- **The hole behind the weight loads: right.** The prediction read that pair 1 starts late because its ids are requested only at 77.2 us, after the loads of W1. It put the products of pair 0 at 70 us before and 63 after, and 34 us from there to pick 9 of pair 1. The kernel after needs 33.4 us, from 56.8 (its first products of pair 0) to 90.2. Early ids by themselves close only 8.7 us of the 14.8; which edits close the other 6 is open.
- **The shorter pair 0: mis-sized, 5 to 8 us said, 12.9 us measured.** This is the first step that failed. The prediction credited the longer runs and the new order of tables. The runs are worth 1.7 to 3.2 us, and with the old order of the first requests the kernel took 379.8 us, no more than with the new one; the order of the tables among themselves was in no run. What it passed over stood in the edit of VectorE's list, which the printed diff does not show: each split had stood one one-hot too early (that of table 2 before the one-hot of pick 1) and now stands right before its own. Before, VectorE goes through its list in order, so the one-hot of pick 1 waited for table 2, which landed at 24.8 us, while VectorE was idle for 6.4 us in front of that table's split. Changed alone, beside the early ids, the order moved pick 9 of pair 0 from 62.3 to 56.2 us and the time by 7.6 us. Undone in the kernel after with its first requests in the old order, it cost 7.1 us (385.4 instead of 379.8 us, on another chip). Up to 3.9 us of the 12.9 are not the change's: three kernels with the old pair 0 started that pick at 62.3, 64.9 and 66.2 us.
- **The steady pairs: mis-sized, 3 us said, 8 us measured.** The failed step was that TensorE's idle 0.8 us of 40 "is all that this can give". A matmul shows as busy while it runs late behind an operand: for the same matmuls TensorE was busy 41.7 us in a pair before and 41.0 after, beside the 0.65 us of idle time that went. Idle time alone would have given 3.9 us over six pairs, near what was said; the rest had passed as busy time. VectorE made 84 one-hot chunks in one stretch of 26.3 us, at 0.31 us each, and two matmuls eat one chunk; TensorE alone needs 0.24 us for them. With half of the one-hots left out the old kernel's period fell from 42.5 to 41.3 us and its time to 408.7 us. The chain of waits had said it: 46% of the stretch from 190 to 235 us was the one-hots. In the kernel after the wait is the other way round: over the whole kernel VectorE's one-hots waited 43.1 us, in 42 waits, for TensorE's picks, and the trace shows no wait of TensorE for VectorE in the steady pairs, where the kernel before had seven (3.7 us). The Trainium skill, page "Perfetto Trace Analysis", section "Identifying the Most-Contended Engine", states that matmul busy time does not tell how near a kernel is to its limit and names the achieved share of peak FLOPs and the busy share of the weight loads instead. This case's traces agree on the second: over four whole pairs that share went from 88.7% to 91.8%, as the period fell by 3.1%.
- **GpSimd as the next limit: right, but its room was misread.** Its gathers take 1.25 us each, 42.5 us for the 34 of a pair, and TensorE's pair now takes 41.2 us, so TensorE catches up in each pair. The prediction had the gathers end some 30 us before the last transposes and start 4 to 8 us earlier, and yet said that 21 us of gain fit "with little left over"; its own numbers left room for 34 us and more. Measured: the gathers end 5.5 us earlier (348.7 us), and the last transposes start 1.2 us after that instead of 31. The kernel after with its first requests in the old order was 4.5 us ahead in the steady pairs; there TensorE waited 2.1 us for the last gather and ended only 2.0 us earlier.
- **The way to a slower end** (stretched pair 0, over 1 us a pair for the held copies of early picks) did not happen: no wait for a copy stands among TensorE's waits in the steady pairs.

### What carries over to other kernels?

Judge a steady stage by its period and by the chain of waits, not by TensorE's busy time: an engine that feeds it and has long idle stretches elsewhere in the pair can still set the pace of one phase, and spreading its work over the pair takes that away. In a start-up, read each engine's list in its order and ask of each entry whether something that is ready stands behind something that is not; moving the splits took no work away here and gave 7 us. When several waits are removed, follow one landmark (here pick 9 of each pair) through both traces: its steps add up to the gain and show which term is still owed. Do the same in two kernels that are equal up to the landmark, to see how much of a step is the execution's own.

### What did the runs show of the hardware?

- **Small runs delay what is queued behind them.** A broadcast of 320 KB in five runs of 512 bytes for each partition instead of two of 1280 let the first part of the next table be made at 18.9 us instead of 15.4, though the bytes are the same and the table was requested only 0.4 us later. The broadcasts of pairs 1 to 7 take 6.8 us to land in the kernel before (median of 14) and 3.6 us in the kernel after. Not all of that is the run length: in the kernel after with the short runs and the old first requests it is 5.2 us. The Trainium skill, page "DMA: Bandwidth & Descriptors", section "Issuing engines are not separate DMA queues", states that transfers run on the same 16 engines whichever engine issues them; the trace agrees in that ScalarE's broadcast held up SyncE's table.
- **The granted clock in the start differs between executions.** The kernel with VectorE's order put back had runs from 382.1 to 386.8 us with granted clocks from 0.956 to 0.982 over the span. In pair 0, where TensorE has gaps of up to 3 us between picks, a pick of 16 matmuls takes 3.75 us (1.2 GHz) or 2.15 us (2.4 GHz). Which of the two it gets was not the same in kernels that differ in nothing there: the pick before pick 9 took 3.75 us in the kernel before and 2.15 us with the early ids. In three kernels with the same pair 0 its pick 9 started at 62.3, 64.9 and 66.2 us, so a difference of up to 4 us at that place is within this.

--

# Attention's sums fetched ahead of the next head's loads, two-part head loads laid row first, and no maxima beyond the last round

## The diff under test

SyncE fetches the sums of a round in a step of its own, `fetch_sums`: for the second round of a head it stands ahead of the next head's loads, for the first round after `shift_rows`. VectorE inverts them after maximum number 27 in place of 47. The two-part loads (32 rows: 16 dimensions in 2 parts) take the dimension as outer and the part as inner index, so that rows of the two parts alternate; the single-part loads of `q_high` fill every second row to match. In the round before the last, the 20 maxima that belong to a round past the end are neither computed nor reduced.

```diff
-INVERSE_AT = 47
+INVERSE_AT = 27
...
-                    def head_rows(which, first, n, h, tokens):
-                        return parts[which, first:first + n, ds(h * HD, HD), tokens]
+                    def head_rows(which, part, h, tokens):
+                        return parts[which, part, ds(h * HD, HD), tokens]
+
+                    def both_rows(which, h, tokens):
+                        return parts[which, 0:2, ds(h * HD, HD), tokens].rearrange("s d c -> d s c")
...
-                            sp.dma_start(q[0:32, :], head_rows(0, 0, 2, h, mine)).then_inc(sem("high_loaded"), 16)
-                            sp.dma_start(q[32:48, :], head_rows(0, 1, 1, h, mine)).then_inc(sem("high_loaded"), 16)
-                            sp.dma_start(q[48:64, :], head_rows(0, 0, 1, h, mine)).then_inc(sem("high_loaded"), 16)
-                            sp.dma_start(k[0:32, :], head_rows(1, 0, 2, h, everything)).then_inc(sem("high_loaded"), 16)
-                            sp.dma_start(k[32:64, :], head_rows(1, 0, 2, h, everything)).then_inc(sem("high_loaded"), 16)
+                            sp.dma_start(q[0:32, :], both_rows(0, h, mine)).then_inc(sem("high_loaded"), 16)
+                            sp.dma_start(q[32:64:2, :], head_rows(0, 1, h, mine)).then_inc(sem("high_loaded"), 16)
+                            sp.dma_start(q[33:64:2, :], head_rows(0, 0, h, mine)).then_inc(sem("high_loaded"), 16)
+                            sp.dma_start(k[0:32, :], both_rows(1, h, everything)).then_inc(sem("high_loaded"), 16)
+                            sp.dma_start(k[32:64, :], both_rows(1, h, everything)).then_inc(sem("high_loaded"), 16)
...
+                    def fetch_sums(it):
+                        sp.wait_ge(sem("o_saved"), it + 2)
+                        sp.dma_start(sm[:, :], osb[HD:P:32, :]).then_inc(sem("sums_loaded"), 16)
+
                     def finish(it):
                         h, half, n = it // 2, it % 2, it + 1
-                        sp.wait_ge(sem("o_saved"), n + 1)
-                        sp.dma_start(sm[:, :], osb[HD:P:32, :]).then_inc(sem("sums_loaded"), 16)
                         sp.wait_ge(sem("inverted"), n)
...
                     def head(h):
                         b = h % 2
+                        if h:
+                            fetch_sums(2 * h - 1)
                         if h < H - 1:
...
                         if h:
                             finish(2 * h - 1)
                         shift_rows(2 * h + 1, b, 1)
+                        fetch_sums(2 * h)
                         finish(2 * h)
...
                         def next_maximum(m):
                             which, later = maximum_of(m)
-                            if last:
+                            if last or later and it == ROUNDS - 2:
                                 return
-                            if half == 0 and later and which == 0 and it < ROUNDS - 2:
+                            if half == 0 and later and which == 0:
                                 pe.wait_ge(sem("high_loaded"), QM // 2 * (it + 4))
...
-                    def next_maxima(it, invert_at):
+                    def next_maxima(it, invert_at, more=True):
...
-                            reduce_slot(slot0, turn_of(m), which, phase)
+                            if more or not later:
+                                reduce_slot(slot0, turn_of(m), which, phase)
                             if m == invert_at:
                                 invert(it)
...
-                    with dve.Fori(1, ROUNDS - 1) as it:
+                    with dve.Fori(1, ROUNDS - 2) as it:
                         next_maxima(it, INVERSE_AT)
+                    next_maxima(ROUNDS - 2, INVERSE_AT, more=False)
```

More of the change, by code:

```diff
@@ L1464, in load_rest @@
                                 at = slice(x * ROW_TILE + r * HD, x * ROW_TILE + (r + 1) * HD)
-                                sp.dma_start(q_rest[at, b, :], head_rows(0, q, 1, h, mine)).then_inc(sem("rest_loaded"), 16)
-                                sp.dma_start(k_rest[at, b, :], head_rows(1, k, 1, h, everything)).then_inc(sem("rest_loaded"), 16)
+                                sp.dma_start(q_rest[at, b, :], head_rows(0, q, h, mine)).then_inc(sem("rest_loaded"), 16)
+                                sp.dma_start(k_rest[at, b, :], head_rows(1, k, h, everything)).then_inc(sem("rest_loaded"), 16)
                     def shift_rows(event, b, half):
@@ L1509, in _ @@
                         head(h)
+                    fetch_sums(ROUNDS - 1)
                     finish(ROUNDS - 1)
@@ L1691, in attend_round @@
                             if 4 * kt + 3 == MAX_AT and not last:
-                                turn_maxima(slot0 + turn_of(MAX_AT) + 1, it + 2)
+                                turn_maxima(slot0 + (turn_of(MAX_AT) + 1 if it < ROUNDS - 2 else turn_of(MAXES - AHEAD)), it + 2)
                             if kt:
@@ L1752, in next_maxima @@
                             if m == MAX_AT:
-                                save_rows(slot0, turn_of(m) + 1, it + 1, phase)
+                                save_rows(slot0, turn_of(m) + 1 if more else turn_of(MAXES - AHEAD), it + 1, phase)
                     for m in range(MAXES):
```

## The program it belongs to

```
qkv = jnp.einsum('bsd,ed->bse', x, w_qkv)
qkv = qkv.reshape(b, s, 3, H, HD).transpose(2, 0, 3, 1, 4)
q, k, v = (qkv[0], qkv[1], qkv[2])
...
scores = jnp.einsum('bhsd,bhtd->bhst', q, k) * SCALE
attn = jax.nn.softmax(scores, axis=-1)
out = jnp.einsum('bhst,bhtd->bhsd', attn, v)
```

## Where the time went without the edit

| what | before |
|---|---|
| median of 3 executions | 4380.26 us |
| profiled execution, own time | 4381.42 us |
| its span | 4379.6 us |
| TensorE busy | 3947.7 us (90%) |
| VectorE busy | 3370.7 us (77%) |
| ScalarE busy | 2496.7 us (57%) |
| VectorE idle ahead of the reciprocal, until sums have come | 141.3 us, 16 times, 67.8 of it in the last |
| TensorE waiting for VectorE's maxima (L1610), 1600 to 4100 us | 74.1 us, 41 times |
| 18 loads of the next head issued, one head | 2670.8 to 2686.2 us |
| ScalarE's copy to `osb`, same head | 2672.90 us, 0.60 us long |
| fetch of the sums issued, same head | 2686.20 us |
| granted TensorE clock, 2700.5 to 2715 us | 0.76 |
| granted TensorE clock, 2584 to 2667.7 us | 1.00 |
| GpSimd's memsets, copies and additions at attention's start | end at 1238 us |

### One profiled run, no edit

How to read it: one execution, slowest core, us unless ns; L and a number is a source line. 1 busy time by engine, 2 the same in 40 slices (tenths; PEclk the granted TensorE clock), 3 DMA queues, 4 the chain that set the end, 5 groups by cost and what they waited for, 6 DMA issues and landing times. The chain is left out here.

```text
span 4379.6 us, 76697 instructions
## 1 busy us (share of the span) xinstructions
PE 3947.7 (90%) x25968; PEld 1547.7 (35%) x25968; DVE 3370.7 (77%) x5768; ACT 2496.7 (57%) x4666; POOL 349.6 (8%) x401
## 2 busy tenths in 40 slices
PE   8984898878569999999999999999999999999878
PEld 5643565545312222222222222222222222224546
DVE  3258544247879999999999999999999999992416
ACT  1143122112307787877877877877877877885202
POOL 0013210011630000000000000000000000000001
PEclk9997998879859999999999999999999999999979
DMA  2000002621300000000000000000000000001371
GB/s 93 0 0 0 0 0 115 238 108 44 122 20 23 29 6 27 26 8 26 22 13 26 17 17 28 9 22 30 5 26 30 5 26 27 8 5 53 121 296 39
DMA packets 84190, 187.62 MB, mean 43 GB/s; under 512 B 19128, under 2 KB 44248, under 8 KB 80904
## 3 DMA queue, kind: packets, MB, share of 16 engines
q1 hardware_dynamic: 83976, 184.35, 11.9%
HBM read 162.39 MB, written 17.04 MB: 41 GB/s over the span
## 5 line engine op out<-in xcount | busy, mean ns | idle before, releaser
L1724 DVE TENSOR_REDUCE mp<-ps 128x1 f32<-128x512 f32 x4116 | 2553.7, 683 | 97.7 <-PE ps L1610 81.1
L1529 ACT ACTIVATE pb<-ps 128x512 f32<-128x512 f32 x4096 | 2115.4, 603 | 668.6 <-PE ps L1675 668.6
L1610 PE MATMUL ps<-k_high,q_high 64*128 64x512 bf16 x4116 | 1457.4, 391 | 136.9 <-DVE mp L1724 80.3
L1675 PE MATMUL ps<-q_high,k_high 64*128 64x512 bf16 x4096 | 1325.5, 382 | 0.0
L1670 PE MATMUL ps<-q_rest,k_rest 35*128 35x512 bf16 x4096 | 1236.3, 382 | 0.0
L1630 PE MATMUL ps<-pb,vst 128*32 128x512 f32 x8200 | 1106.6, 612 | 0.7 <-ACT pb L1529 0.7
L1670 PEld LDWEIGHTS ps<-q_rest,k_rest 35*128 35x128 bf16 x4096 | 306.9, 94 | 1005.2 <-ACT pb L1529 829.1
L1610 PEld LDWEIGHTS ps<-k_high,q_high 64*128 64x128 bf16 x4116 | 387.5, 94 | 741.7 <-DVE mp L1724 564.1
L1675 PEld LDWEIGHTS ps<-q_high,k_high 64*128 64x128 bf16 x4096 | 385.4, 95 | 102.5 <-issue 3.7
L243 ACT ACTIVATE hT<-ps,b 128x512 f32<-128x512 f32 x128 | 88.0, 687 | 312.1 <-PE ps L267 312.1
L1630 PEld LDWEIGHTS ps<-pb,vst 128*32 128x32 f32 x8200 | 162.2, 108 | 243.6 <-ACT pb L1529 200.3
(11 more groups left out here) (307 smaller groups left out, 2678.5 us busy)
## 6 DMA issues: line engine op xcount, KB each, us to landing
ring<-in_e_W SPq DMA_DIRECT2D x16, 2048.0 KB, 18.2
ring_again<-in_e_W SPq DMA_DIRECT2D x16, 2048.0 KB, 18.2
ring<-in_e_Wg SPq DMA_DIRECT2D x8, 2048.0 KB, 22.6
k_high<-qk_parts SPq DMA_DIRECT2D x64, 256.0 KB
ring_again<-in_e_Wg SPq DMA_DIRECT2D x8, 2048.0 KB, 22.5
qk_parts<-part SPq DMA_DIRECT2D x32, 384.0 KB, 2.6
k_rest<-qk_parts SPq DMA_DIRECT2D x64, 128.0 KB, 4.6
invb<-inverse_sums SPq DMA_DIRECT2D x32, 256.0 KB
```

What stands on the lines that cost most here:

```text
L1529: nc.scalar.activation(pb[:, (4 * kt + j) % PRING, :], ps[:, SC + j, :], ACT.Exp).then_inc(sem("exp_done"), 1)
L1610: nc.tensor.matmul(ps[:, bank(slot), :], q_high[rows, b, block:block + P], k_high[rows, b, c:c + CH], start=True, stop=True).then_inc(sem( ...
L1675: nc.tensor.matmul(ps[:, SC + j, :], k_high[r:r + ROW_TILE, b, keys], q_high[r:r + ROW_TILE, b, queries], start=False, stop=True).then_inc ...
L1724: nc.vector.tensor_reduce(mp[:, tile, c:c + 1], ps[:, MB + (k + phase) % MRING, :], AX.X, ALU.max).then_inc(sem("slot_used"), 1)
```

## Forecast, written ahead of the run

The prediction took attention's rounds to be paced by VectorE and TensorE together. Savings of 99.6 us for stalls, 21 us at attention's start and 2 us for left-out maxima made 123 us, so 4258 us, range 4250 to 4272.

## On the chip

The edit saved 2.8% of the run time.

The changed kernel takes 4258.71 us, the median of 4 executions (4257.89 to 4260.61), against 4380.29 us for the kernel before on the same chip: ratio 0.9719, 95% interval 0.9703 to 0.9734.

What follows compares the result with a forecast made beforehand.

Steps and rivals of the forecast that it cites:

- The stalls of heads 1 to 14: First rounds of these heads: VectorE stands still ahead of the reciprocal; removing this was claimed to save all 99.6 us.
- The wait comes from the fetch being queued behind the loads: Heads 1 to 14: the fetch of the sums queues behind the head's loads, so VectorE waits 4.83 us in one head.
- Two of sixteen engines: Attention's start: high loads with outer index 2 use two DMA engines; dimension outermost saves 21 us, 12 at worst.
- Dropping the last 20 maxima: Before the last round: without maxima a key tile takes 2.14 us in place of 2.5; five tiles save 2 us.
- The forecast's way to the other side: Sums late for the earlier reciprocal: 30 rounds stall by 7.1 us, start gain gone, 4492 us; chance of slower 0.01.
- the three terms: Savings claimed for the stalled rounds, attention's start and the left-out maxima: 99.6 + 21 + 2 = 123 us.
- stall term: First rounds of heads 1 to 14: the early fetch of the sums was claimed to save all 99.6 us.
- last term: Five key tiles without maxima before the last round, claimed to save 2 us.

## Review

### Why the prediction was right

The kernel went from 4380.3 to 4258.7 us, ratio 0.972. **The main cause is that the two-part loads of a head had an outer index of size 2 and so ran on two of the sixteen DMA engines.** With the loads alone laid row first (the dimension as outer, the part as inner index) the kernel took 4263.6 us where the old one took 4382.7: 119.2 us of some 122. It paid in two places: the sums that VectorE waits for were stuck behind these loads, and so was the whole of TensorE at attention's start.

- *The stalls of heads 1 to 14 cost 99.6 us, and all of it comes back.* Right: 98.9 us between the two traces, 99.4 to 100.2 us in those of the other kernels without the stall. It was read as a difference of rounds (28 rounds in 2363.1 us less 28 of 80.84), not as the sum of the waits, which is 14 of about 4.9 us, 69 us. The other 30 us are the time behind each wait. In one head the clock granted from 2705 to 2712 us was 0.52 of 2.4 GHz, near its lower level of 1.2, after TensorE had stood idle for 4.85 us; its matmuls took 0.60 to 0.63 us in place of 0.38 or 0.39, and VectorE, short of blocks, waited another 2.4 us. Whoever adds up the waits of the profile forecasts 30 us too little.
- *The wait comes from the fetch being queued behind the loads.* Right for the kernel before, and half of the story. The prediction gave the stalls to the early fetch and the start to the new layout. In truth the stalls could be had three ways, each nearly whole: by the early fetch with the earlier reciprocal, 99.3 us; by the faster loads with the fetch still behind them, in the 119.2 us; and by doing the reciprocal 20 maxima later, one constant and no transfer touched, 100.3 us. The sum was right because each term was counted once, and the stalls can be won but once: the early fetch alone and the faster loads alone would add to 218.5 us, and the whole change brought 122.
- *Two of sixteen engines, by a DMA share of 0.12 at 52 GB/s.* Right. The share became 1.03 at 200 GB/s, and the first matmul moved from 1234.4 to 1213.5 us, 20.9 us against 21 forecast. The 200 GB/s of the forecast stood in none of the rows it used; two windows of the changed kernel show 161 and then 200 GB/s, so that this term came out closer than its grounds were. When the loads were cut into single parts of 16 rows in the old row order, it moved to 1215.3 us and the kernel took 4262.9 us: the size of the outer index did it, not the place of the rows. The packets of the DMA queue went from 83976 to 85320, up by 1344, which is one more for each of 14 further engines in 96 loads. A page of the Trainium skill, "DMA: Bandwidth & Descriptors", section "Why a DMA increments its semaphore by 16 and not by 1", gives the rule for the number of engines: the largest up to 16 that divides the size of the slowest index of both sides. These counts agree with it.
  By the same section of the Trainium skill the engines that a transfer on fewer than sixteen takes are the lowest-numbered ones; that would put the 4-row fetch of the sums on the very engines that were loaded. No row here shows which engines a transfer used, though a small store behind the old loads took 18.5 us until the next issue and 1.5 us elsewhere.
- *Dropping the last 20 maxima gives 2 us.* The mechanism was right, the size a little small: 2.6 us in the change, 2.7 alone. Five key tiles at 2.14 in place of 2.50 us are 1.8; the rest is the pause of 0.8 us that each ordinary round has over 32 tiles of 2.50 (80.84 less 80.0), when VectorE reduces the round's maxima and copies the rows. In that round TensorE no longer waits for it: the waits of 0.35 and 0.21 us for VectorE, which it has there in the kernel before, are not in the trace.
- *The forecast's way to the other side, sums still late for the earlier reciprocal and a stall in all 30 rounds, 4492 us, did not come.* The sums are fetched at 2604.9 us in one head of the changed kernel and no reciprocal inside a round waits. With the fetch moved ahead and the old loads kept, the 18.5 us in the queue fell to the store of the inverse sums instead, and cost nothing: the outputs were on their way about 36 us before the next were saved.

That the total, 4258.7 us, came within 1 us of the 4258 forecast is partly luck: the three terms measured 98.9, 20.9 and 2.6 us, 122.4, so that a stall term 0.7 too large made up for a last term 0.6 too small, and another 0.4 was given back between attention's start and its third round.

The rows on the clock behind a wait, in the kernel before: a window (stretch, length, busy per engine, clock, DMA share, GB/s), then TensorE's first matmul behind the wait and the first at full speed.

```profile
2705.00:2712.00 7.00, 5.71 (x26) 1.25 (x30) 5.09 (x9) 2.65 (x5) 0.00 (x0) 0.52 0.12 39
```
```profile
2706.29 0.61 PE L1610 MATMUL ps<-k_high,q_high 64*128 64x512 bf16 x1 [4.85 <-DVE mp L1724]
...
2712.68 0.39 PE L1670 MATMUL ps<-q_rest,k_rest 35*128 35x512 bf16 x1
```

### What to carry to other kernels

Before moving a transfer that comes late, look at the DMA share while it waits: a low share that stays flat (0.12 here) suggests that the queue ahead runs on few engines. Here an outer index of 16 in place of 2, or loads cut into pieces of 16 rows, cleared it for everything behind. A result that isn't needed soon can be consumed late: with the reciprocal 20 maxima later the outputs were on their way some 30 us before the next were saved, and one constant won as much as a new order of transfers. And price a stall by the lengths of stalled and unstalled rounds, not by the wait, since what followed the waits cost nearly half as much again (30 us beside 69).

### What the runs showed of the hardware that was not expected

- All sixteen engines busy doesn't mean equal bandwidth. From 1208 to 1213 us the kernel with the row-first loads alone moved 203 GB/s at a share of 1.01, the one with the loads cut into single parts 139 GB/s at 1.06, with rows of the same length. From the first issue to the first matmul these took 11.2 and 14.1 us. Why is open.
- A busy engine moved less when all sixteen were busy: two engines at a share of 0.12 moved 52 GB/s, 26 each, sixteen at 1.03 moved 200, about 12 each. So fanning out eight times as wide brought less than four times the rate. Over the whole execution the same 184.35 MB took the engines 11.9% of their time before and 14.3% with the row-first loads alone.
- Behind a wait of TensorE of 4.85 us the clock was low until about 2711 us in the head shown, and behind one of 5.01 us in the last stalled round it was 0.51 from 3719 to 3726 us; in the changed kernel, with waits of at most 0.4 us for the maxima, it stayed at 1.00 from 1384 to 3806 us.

**ABOUT THIS TASK:**
Tally the lines of the data that hold the string "True". Answer with the number and nothing more.

**TASK OUTPUT:**
3